We walk around the corner to meet the tour bus and our guide for the day, Le, is waiting for us. He is a great guide and extremely funny, but he has a stutter which makes him a little difficult to understand sometimes. It’s very hot and humid today and the bus is uncomfortably full.

We have the obligatory stop at a handicraft centre on the way. This time it is a guilt trip too as all the handicrafts are made by people who are handicapped due to the use of Agent Orange by the USA during the Vietnam war. The whole thing makes me feel quite uncomfortable. Anyway, we admire their wares and some of the tourists come out with packages – obviously they felt more guilty than I did because the stuff in the shop was ghastly!

When we reach the Cu Chi tunnels, we are taken into a room to watch a very strange video about the Vietcong guerrilla fighters during the war. It was these Vietcong who built the underground tunnel system that helped them to beat the Americans in the war. Whilst the Americans were busy bombing everything out of existence, and killing all vegetation with their deadly Agent Orange and Napalm, the Vietcong were busy killing the American soldiers in all sorts of grisly ways! What a terrible war it was – and still is for many 2nd and 3rd generation Vietnamese suffering the genetic effects of the dioxins used by the US.
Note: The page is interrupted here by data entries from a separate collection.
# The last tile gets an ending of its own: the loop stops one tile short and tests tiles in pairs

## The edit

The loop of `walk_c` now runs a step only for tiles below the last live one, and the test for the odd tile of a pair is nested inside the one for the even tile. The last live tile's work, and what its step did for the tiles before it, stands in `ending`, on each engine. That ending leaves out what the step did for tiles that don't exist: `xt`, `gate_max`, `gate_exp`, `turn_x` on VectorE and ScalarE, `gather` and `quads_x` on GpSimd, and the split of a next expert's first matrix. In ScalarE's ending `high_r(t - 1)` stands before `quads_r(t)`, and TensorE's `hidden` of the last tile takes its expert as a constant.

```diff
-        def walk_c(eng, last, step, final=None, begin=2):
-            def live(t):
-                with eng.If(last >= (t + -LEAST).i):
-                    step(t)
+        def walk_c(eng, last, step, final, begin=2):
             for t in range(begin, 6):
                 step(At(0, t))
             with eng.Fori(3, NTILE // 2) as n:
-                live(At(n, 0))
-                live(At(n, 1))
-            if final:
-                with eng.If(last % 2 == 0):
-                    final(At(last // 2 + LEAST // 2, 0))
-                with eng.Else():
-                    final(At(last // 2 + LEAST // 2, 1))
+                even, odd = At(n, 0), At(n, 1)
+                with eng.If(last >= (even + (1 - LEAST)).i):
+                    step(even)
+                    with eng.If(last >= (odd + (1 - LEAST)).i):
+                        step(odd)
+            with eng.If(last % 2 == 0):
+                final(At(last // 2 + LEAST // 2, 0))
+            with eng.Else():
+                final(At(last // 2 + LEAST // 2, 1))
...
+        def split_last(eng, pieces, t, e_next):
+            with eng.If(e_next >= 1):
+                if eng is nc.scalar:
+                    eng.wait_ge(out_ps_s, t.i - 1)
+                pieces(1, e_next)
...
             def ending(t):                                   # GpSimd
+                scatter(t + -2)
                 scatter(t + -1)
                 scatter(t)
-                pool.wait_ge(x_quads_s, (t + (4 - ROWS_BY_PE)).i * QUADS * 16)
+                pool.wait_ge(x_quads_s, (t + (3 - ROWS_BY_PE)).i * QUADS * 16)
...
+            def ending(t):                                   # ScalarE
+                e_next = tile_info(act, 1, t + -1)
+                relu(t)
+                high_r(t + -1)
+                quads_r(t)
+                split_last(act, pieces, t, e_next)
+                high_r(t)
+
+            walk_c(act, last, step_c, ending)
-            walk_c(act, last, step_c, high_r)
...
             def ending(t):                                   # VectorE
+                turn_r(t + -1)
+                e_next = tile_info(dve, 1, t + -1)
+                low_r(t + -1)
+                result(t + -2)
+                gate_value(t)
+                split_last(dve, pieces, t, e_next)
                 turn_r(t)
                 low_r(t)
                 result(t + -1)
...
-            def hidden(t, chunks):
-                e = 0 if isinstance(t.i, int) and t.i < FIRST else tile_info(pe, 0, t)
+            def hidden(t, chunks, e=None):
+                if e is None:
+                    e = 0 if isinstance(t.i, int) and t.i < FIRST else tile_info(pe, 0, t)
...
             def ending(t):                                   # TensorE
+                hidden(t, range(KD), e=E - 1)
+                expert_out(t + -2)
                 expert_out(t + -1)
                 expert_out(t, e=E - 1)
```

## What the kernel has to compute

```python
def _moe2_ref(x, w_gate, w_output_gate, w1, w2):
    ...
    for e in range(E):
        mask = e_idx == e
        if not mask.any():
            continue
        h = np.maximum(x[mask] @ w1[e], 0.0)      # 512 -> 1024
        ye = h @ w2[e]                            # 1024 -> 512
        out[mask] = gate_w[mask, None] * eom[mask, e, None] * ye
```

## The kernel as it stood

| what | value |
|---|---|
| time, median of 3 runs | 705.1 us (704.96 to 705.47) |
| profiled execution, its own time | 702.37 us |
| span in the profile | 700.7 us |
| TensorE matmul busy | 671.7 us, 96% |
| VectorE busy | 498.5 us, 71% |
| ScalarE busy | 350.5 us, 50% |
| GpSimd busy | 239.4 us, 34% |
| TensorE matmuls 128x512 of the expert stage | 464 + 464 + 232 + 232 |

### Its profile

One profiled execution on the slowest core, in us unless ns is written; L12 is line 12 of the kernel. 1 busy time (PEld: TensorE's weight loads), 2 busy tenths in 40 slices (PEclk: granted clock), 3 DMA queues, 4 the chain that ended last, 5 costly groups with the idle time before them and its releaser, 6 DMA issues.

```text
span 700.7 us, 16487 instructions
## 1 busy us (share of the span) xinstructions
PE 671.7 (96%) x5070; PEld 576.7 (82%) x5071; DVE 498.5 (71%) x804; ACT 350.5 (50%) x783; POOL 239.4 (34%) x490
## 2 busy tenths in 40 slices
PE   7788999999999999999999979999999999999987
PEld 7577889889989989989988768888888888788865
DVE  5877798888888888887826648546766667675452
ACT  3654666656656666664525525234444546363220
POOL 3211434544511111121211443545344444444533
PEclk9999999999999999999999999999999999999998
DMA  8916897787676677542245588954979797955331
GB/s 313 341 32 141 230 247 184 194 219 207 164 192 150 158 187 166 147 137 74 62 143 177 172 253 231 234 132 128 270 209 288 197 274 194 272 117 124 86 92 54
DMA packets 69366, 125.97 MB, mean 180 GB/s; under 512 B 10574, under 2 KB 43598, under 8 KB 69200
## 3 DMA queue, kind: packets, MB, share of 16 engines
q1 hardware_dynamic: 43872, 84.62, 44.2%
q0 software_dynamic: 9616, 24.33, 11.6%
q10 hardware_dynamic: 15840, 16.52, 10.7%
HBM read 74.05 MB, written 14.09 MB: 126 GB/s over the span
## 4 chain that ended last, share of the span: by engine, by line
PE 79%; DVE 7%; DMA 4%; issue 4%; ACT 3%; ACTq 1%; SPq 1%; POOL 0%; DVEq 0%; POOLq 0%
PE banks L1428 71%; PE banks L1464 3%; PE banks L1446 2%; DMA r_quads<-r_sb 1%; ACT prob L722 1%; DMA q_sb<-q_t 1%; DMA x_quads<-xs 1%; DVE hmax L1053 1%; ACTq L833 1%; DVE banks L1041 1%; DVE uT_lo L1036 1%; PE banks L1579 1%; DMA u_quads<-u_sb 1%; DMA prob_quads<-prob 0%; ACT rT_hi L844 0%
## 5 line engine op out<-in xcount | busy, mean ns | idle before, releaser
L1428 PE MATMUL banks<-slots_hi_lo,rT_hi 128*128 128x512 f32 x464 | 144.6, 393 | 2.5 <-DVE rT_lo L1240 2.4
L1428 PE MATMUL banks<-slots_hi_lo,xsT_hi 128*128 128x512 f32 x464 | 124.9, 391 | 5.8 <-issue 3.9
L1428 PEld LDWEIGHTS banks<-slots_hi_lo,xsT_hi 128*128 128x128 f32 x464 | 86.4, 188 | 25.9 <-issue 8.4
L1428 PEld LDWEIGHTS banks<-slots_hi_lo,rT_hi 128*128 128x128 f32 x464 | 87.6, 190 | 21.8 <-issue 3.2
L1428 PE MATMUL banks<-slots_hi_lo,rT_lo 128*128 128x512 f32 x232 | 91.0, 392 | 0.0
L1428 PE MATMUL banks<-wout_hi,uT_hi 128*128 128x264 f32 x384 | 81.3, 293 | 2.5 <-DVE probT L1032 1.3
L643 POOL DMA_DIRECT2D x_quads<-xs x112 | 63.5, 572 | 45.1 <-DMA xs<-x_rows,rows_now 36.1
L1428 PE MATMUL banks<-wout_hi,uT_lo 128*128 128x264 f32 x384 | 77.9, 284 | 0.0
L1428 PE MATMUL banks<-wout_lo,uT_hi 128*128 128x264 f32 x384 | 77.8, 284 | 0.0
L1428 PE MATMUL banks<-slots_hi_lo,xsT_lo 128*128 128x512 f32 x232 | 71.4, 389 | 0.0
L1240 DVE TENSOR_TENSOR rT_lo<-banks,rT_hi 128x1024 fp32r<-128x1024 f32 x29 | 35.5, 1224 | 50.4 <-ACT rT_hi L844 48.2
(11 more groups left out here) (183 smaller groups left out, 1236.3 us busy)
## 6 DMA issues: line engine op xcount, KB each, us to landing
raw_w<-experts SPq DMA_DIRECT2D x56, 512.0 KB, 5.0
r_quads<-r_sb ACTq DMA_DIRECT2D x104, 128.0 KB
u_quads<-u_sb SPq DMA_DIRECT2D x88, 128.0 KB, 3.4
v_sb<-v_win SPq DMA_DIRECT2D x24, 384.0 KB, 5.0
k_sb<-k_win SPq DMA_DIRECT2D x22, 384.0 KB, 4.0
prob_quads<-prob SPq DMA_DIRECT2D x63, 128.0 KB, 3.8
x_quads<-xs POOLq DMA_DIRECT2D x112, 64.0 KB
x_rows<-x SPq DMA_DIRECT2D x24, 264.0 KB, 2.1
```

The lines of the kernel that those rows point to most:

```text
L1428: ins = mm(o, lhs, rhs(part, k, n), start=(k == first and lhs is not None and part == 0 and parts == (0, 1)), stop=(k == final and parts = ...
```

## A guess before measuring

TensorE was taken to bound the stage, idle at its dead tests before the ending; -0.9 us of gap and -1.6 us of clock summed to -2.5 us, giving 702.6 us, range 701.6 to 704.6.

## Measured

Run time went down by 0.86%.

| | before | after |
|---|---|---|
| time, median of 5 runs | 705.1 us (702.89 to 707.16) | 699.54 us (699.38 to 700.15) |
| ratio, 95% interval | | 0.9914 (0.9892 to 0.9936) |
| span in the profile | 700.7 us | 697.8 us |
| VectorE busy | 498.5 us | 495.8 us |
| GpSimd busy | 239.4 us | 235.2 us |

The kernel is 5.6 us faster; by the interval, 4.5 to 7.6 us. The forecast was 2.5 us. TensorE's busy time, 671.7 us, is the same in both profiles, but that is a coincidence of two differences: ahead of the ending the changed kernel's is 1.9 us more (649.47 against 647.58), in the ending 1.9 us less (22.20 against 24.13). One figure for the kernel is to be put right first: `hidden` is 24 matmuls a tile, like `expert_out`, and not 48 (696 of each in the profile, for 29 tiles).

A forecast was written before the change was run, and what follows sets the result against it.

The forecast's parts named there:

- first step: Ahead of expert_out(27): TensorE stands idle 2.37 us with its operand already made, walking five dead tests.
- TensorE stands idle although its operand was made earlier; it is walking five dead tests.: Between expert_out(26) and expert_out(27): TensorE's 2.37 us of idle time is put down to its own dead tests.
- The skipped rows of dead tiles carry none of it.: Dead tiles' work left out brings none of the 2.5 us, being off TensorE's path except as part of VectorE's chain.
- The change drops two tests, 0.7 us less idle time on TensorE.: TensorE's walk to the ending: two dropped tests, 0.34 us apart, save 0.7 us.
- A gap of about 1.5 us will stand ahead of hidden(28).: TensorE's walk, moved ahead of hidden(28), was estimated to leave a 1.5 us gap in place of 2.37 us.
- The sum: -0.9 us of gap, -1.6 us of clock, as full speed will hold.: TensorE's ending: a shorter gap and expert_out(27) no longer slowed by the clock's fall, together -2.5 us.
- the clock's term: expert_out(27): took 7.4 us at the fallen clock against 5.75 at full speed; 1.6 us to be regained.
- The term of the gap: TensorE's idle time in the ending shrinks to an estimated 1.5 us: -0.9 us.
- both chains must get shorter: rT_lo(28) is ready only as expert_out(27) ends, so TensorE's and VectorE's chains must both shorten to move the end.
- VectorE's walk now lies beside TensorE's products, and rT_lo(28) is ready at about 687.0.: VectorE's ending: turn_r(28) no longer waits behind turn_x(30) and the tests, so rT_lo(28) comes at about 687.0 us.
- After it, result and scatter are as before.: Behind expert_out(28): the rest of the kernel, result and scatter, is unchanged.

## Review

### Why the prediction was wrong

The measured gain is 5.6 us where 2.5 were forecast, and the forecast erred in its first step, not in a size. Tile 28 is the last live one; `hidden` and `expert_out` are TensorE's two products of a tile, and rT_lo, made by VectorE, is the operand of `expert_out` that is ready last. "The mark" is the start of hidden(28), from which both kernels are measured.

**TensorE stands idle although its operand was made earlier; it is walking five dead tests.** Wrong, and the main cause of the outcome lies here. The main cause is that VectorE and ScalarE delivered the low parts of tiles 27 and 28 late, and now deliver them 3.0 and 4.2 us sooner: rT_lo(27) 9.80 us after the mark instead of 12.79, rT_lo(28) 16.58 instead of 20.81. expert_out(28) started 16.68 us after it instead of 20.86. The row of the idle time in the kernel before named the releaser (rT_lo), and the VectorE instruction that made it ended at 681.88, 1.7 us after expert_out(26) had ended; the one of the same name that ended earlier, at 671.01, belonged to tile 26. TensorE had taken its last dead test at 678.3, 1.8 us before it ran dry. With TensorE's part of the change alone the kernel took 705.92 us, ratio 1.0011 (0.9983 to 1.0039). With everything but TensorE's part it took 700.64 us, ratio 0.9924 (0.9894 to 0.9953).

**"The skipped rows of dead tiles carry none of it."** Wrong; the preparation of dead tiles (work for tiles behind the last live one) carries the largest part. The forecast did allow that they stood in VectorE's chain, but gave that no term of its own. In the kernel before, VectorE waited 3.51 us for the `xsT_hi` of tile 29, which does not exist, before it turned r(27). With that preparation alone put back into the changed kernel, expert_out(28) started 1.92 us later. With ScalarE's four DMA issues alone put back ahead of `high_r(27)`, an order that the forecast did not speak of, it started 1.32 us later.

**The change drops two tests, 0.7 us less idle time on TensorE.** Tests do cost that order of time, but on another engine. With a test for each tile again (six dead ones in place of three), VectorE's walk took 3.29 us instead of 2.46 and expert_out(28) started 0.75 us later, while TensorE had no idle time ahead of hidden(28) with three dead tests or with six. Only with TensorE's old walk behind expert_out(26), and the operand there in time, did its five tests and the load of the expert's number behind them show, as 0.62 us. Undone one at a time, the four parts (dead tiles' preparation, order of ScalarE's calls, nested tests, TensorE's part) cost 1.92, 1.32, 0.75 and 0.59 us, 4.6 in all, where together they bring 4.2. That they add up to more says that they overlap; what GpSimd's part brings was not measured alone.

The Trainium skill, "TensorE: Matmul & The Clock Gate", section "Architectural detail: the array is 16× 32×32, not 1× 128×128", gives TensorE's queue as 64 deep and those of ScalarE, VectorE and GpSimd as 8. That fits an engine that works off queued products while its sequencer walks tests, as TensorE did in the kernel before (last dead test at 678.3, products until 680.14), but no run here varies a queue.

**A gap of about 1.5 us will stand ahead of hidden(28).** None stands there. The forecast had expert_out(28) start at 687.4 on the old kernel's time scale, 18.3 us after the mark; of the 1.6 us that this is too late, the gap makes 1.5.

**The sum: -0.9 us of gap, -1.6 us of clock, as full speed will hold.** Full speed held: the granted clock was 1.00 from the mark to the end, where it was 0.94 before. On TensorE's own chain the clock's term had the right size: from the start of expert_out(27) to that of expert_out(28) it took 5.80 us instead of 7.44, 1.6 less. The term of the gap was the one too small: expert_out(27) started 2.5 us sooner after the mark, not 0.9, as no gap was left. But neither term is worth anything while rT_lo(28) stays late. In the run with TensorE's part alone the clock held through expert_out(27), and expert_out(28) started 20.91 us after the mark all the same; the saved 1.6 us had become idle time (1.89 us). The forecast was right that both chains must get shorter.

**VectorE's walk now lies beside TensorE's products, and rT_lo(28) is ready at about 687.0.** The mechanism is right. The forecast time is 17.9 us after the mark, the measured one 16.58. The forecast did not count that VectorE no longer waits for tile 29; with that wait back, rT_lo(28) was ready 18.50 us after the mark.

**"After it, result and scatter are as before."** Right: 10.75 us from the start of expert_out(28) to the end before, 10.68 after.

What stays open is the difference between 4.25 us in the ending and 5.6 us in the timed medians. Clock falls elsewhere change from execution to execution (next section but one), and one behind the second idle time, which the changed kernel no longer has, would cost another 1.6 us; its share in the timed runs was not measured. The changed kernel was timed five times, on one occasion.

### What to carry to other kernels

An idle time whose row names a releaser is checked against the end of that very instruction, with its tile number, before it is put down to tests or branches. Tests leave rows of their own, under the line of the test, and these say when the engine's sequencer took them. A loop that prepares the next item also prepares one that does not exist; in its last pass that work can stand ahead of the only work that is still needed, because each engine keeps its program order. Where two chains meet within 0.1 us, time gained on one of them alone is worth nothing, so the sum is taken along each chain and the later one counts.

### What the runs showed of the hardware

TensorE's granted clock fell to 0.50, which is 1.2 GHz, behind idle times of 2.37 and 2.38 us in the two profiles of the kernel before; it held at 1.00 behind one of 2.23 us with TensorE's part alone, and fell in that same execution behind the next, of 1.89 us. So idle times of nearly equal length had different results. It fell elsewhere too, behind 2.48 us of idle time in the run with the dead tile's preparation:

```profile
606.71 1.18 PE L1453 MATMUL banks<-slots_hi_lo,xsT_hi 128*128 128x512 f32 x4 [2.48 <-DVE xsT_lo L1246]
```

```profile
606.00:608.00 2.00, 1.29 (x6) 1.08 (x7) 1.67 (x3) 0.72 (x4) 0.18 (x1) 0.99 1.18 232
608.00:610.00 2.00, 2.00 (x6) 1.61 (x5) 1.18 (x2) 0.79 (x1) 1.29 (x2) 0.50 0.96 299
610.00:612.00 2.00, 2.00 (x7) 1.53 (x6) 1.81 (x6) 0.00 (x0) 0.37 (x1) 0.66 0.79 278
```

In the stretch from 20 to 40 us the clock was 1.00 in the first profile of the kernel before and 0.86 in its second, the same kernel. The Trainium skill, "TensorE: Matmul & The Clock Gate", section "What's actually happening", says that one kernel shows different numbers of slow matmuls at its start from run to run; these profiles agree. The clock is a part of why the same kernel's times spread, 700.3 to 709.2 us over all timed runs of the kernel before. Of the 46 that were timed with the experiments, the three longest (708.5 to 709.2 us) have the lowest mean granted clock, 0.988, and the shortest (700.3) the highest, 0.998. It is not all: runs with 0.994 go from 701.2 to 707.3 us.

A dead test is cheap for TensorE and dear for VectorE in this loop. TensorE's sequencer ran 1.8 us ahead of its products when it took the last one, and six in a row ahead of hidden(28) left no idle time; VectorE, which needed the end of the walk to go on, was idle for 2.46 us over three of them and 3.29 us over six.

Finally the highlight of the tour. It was our turn to crawl through the tiny tunnels! Only they have increased the size of them by 100% for us “larger” tourists! But they are still so tiny and claustrophobic. They only measure 120 cms high and 80cms wide at their maximum. It is very uncomfortable, very, very dark, and extremely hot. Once you have made your choice to go in, there is no turning back. There are exits along the tunnel so that you can get out if you need too – and I need too! I manage 40 metres and then have to call it a day. But Stuart goes all the way along the 100 metres. He is much braver than I am!

On the way home we stop at the War Museum which is really just full of horrifying photos and information about how the US conducted the war. To be honest it made me ashamed to be a human being. The US has alot to answer for. I shall say no more.